Al-20Zn Alloy Reinforced with Recycled Steel Machining Chips

By Chinmay SarafReviewed by Susha Cheriyedath, M.Sc.Feb 23 2022

In a recent study published in the journal Material Today Proceedings, researchers from Nigeria studied the properties of an Al-20Zn Alloy developed with steel machining chips for aerospace and automobile applications.

Study: Mechanical and damping behavior of Al-20Zn based composites reinforced with recycled steel particles. Image Credit: oneSHUTTER oneMEMORY/Shutterstock.com

Advanced Materials for Industrial Application

Advanced structural materials for aerospace and automotive applications are an area of focus for researchers because of cost and sustainability factors. Additionally, the application of advanced materials in structures reduces greenhouse gas emissions due to a variety of factors. Metallic materials such as aluminum, magnesium, and titanium are commonly used to develop advanced structural materials for aerospace and automotive applications.

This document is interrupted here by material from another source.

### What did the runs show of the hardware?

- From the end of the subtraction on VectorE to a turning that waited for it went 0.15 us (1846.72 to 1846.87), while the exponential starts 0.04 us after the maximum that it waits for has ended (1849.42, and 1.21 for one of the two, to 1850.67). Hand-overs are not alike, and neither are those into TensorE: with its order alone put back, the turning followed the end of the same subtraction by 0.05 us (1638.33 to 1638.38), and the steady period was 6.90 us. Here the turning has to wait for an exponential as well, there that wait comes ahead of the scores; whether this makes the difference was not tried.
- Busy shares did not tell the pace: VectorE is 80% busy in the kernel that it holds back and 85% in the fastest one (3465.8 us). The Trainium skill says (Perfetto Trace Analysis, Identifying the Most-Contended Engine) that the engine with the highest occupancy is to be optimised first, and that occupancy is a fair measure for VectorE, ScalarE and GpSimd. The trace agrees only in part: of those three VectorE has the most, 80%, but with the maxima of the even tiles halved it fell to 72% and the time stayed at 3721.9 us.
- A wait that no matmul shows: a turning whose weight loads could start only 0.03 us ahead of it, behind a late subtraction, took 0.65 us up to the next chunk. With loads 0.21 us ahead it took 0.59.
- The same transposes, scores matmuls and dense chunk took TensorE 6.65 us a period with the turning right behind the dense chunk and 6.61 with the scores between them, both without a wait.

Due to the low cost of production and high volume of availability, Al is widely used in these industries. In addition to this, Al has high strength, toughness, and damping properties that are often critical for efficient and safe service performance in aircraft and automobiles. Al mixed with other materials results in the development of aluminum matrix composites (AMCs) that is commonly used.

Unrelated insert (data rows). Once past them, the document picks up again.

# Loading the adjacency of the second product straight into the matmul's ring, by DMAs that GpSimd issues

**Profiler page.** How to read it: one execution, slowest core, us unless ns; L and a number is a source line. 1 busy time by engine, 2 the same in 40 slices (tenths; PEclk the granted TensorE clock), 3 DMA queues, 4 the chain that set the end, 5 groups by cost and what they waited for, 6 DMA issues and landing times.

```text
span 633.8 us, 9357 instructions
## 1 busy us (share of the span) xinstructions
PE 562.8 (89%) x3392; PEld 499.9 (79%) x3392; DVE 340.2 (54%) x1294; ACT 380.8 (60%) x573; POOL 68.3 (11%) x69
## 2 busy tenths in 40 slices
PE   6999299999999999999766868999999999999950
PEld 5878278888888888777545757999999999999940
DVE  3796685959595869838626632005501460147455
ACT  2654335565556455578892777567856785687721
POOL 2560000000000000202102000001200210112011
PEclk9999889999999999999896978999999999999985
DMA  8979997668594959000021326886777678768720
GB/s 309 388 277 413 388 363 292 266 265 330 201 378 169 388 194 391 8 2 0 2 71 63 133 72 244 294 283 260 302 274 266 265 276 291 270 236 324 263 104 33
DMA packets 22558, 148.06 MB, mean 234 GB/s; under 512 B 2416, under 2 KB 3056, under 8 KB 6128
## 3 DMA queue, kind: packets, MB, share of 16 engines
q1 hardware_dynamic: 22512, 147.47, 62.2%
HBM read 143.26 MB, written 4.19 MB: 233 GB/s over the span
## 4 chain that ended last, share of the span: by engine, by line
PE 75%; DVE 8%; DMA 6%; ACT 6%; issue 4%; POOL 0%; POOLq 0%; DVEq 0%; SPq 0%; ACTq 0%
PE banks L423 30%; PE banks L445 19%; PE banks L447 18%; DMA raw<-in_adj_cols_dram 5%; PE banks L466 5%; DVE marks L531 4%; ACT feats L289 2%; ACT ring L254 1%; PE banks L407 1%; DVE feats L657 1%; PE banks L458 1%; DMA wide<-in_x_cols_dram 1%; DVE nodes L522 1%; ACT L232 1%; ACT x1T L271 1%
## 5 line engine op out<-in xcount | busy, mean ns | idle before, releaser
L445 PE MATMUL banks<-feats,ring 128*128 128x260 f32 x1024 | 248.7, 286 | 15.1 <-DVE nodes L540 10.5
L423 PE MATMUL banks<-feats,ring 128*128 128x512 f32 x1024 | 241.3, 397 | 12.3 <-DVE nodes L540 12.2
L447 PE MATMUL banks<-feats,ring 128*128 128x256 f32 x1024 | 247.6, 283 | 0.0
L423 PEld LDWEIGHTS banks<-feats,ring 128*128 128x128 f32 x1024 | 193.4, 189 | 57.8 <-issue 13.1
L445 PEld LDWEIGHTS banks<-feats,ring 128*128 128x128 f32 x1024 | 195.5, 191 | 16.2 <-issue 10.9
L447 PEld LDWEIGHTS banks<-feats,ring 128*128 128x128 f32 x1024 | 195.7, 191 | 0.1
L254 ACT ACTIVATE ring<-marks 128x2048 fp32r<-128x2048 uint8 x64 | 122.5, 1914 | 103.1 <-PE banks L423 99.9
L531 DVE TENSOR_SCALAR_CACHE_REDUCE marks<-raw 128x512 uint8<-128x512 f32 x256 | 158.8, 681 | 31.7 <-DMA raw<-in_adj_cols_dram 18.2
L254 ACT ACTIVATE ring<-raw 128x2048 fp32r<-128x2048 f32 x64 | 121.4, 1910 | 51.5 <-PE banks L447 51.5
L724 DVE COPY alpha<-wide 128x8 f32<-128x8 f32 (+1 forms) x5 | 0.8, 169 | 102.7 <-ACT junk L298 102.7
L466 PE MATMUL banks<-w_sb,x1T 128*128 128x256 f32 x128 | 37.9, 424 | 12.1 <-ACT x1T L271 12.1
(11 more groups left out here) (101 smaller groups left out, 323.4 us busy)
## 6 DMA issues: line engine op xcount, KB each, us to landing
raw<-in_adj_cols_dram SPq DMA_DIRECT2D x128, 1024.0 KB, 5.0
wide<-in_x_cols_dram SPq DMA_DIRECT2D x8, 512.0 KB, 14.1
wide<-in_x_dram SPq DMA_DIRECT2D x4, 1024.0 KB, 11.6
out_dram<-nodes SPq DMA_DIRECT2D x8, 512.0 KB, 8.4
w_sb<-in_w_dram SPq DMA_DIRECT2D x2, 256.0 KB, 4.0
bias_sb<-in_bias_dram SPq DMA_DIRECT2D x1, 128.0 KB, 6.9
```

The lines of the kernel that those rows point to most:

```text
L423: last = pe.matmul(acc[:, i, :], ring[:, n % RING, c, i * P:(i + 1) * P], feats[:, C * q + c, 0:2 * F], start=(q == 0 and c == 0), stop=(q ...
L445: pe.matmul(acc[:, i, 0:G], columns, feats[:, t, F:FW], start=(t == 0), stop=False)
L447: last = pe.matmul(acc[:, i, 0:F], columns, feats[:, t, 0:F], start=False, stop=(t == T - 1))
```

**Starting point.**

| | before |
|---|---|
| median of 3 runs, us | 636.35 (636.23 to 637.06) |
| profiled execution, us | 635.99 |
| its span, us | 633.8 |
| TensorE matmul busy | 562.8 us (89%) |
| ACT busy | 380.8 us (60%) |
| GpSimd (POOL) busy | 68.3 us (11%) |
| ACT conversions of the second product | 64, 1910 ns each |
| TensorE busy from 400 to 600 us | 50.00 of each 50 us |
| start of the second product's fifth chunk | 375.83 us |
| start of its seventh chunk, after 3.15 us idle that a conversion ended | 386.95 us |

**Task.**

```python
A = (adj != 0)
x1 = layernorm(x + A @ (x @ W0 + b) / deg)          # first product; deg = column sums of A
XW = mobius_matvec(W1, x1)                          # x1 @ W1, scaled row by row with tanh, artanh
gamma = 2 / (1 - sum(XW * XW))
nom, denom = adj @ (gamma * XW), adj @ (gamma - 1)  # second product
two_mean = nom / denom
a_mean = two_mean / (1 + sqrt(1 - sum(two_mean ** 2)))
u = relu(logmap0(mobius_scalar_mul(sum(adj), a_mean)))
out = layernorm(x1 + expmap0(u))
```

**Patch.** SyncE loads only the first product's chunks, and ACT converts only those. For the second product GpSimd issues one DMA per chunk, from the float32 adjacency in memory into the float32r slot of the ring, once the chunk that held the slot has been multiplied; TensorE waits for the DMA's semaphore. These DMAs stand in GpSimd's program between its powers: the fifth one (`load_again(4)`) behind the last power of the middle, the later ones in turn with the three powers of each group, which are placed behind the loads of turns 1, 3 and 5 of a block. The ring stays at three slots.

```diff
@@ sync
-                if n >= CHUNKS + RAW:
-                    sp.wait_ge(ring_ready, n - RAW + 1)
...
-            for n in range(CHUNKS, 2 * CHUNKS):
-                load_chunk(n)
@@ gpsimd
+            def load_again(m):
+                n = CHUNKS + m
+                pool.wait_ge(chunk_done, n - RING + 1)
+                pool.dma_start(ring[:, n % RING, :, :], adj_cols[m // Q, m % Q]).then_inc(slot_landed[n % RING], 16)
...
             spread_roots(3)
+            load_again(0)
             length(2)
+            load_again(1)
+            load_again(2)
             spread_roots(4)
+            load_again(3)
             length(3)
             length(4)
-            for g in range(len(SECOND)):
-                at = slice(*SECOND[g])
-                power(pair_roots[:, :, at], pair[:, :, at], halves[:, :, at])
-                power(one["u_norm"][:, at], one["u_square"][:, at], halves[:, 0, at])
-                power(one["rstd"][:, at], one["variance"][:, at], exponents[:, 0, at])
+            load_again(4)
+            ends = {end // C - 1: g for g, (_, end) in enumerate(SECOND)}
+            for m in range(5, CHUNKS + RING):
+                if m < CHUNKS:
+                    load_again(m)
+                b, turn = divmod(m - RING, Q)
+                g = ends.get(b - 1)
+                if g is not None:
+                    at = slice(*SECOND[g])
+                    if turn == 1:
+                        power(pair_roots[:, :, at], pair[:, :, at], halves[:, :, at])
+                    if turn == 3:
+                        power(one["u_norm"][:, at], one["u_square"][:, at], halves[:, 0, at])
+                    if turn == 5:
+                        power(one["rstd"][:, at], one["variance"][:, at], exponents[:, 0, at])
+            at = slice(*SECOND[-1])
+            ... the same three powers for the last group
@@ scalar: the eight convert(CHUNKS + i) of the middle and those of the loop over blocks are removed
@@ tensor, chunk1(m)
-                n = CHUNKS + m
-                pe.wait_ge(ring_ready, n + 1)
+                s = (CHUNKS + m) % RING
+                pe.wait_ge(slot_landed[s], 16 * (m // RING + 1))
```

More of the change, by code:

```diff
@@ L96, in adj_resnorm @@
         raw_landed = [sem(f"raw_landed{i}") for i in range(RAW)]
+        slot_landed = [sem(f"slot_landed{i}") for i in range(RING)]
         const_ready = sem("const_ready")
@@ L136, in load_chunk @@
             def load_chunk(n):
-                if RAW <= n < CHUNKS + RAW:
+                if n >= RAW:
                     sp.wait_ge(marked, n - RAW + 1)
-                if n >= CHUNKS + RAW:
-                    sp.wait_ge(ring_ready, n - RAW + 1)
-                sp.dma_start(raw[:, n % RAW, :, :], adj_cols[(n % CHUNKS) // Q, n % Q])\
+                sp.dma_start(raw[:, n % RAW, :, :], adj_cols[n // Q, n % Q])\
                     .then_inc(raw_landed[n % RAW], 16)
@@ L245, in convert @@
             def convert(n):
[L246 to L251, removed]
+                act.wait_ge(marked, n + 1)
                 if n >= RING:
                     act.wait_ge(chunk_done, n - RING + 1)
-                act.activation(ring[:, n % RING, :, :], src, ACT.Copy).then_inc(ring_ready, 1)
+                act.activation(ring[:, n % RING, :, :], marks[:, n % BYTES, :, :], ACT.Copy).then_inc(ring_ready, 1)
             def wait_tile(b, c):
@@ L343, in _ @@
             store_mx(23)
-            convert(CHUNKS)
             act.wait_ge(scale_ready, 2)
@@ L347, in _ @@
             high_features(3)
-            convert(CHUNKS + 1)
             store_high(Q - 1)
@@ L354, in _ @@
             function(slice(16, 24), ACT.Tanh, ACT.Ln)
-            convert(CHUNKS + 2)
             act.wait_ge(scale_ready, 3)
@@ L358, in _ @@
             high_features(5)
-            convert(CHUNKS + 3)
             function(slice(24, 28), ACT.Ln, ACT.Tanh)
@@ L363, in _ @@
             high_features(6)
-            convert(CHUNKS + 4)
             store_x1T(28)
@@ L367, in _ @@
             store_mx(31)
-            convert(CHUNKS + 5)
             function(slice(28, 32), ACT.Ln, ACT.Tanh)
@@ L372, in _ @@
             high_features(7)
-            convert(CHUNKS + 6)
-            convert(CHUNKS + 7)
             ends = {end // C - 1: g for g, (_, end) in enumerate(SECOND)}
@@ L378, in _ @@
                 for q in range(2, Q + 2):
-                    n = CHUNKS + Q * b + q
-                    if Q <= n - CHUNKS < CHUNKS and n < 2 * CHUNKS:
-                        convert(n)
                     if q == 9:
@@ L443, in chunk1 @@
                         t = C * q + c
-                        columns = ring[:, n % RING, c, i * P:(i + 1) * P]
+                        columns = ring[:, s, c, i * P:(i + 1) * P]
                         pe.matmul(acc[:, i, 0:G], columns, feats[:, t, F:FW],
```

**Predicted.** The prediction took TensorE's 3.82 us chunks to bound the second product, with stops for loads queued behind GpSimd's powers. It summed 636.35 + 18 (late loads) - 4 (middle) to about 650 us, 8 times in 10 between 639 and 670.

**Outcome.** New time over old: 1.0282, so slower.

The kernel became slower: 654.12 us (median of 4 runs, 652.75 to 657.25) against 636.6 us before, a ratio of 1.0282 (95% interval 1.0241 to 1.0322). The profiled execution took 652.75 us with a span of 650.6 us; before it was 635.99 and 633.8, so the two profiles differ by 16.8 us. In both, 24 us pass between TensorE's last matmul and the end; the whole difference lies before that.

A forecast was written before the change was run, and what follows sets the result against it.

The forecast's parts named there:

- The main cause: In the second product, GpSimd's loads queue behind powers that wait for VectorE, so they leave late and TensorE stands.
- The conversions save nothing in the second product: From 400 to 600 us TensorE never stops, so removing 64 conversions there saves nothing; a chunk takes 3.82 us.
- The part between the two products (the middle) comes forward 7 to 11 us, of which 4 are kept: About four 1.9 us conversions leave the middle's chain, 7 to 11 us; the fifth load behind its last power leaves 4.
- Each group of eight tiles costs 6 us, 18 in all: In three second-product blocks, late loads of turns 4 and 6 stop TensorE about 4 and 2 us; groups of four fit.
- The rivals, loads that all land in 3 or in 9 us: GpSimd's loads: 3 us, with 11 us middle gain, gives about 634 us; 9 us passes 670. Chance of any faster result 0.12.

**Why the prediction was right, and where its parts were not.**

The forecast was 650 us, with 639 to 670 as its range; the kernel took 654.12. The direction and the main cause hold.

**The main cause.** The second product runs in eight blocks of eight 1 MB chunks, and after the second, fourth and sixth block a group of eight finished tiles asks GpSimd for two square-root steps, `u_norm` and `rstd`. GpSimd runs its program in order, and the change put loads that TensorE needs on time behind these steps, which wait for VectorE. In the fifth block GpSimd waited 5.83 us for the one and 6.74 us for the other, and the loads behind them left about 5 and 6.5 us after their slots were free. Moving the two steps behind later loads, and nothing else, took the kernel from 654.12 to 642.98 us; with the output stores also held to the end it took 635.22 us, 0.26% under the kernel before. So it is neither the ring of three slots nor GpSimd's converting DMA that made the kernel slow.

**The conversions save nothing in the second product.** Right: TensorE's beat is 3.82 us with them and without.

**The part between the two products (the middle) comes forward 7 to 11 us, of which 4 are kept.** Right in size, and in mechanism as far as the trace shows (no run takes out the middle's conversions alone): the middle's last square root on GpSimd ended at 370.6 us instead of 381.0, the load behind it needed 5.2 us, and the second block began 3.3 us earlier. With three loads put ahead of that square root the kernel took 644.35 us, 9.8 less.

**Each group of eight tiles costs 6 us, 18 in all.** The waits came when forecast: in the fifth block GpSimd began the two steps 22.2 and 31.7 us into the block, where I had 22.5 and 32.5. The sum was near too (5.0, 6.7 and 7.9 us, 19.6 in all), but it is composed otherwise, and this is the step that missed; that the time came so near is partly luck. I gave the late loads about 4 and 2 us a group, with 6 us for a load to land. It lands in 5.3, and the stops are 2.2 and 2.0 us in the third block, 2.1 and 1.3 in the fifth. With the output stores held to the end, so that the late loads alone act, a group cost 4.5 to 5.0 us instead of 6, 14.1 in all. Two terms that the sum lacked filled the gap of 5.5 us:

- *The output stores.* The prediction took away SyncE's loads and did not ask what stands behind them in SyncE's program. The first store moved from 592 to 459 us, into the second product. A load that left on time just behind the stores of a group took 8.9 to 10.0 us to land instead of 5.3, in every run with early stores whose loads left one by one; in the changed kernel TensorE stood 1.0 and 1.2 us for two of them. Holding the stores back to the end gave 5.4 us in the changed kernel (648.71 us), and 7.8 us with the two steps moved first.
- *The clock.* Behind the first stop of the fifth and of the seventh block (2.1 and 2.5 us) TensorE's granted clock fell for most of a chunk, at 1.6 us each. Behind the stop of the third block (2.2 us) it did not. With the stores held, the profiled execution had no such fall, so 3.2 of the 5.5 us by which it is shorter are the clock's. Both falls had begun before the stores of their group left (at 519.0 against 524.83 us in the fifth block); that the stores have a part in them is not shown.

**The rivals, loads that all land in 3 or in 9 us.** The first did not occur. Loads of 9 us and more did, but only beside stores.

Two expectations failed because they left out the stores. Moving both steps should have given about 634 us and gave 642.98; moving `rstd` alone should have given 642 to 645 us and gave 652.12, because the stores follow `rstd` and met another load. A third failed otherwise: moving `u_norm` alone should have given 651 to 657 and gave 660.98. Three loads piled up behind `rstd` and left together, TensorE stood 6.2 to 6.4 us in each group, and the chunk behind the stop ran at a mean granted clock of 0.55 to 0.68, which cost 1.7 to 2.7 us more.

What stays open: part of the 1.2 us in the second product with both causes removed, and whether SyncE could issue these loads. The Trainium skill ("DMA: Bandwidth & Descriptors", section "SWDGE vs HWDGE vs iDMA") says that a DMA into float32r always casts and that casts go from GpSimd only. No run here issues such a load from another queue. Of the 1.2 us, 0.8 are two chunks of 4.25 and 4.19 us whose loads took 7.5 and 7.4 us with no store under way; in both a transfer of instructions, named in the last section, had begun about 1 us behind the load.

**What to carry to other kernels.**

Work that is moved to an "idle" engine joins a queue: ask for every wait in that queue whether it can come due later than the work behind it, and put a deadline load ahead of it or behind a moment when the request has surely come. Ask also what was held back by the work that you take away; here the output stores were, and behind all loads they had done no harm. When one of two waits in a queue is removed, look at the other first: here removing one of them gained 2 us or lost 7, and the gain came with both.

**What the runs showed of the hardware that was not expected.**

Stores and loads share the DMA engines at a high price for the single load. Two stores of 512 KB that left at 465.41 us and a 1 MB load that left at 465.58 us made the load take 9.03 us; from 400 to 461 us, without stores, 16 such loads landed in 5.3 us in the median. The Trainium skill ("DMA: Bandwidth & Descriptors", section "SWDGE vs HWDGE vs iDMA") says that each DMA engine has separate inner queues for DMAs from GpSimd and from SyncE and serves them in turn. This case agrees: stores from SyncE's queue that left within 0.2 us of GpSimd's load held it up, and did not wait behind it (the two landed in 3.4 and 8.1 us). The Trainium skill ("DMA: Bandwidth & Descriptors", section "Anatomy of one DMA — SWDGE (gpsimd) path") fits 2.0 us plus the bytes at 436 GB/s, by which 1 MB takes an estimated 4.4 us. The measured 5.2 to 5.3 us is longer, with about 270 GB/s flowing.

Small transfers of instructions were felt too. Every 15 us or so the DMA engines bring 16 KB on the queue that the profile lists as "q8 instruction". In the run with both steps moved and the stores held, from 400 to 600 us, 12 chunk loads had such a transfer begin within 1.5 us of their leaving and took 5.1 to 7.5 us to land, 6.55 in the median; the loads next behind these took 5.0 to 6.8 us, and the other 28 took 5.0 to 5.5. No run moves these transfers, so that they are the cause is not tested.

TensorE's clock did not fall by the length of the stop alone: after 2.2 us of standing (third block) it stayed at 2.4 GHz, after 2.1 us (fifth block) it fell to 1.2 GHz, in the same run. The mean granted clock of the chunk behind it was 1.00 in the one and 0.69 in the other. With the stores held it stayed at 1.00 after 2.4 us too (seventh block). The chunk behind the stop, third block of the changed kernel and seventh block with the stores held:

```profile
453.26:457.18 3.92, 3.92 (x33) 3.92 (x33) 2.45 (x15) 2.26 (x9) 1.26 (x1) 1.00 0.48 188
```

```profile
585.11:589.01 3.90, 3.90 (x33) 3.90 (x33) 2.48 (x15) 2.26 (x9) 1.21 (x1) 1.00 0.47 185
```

In the present study, the properties of the Al-20Zn alloy reinforced with recycled steel machining chips have been studied in detail for industrial applications.

Methodology

Steel chips were obtained by researchers through a drilling operation on medium carbon steel and used as reinforcements for the samples. The mass required for Al, Zn, and steel particles was determined using charge calculation, which was based on variables such as volume of the mold cavity and shrinkage allowance. Further, the samples were cast in the gas-fired furnace at 700 ^oC to develop AMC.

Three different samples were prepared: pure Al-20Zn alloy, Al-20Zn matrix with 6% steel particles, and Al-20Zn matrix with 8% steel particles as reinforcements. 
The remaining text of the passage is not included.